Was unternimmt Regensburg, um sich auf eine drohende Energieknappheit vorzubereiten? Oberbürgermeisterin Gertrud Maltz-Schwarzfischer erläutert, wo die Stadt bereits Energie einspart und welche Maßnahmen geplant sind.

Porträt: Gertrud Maltz-Schwarzfischer
Oberbürgermeisterin Gertrud Maltz-Schwarzfischer © Bilddokumentation Stadt Regensburg

29. Juli 2022

Frau Maltz-Schwarzfischer, die Frage, was wir jetzt tun müssen, damit uns das Gas in diesem Winter nicht ausgeht, wird derzeit heiß diskutiert. Wie beschäftigt sich die Stadt Regensburg mit dem Thema?

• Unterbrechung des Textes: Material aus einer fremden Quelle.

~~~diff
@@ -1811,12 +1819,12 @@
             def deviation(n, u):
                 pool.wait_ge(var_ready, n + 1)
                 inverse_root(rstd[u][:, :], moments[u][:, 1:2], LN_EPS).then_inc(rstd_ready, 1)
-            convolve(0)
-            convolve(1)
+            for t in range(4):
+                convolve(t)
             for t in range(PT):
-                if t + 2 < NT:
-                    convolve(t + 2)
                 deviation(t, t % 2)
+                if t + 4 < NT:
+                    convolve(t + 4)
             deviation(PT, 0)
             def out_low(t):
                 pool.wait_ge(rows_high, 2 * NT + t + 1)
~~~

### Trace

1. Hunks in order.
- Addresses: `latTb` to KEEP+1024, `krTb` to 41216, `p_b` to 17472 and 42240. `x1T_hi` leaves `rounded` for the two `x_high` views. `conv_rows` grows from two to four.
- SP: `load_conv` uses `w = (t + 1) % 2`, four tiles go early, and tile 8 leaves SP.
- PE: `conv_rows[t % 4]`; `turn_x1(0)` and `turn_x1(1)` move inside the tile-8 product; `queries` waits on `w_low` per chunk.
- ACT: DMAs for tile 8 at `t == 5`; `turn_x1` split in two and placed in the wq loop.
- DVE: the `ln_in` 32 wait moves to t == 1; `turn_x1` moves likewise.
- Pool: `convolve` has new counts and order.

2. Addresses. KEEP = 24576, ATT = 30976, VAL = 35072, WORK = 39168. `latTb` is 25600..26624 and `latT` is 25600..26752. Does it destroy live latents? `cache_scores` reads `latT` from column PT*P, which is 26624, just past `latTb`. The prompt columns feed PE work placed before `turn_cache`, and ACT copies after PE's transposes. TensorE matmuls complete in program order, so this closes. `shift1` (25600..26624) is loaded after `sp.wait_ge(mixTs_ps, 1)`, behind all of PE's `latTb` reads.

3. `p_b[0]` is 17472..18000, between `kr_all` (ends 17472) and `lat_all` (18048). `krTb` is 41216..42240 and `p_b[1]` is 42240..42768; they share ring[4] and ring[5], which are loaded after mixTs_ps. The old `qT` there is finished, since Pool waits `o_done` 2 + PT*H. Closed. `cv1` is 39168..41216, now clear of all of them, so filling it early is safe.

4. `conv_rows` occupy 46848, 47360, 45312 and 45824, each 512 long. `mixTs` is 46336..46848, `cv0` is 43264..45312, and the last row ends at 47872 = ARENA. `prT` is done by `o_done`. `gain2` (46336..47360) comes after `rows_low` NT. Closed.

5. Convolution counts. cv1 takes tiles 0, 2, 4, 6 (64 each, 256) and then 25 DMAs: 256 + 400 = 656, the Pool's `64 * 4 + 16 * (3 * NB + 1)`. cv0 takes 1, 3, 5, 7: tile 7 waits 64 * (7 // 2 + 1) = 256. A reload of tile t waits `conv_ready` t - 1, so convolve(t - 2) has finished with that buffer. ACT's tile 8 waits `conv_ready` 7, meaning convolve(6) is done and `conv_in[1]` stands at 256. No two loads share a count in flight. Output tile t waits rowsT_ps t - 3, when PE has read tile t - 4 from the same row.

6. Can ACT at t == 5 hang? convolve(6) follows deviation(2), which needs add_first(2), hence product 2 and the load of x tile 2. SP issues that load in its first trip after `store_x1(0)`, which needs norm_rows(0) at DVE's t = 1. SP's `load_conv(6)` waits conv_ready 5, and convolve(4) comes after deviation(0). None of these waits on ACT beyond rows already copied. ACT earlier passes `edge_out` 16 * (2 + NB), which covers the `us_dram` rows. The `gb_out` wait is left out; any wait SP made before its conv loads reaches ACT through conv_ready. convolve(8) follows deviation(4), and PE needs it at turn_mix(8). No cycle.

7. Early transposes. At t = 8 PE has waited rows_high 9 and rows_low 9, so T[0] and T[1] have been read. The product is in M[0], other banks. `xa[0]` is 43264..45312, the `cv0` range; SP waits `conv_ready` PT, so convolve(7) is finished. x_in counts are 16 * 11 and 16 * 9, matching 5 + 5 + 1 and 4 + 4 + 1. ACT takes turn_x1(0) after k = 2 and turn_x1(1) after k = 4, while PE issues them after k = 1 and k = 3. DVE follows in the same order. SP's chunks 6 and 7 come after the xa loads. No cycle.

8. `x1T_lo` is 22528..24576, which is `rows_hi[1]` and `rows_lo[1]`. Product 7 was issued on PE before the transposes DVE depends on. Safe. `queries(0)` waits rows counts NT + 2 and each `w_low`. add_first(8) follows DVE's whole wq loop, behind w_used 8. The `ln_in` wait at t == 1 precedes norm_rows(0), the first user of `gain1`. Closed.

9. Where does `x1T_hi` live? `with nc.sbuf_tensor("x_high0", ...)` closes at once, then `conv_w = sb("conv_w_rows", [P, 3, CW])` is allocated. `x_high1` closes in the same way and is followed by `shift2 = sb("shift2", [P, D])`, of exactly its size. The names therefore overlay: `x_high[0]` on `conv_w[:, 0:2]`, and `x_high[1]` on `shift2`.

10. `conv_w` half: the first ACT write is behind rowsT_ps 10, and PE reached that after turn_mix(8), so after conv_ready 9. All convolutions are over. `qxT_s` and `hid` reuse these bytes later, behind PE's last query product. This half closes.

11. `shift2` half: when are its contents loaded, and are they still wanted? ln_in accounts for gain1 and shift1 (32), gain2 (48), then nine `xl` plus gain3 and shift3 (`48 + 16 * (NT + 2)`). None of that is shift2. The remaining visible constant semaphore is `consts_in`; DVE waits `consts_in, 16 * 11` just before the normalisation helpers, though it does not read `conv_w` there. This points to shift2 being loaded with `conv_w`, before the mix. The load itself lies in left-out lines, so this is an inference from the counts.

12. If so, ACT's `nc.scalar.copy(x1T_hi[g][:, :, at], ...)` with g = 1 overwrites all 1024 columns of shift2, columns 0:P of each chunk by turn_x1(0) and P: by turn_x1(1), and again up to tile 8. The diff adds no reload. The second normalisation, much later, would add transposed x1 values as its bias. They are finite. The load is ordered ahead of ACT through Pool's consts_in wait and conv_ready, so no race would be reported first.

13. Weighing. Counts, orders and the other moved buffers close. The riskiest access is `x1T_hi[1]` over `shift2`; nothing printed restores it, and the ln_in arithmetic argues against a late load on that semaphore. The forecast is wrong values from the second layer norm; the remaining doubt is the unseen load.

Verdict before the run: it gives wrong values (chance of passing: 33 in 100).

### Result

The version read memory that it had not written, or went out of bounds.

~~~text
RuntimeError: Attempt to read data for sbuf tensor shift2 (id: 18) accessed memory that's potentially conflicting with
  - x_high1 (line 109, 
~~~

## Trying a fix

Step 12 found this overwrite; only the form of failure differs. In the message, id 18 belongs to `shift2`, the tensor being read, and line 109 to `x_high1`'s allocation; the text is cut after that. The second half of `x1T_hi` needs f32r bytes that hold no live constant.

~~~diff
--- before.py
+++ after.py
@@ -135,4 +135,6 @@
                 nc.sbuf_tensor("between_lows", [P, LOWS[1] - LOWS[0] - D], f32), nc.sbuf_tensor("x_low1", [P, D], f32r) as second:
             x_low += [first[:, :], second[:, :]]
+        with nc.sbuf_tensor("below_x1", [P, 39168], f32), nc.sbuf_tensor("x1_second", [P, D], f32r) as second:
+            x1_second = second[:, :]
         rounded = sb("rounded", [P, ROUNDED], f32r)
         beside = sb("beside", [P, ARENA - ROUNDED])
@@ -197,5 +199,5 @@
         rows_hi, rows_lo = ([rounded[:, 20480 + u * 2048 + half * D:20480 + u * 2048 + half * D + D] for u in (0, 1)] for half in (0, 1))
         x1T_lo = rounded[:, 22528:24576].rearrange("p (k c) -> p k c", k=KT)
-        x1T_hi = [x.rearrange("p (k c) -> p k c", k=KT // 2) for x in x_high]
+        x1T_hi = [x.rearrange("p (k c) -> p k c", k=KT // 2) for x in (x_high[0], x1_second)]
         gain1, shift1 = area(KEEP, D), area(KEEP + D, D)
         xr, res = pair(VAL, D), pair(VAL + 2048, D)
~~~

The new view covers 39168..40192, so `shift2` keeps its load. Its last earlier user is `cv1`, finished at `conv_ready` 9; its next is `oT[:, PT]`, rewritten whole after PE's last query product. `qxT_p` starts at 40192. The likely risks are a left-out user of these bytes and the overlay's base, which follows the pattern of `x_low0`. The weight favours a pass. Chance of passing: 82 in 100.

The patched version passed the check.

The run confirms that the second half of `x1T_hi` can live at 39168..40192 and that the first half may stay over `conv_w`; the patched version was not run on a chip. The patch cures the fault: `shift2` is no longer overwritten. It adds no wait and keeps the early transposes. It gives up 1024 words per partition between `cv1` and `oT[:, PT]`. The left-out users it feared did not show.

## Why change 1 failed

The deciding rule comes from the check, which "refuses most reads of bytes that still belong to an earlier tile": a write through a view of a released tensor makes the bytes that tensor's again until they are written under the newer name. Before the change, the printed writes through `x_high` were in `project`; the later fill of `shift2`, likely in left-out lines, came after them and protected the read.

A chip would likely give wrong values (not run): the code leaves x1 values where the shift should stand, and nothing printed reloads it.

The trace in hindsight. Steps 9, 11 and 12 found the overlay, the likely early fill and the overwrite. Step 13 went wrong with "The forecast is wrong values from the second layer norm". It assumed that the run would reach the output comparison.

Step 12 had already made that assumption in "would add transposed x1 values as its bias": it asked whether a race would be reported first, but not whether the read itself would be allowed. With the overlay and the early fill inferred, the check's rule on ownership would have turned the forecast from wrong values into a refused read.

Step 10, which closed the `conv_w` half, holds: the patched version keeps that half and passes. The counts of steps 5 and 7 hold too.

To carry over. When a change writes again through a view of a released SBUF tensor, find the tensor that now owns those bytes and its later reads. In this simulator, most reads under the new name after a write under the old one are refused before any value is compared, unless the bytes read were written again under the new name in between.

Mit der Frage, wie wir in Regensburg Energie einsparen können, beschäftigen wir uns schon ziemlich lange – auch wenn wir dabei bisher weniger die Versorgungssicherheit im Sinn hatten als vielmehr den Klimaschutz. In diesem Zusammenhang steht das Thema schon seit Jahren sehr weit oben auf unserer Agenda. Um die Aktivitäten zu bündeln und zu intensivieren, haben wir vor ziemlich genau einem Jahr, im Sommer 2021, den Green Deal Regensburg ins Leben gerufen und uns damit ehrgeizige Klimaziele gesetzt: Bis 2030 wollen wir den Ausstoß an Treibhausgasen in Regensburg um 65 Prozent gegenüber dem Jahr 1990 senken. Außerdem sollen bis 2030 die Stadtverwaltung und bis 2035 alle städtischen Töchter und die Gesamtstadt klimaneutral werden.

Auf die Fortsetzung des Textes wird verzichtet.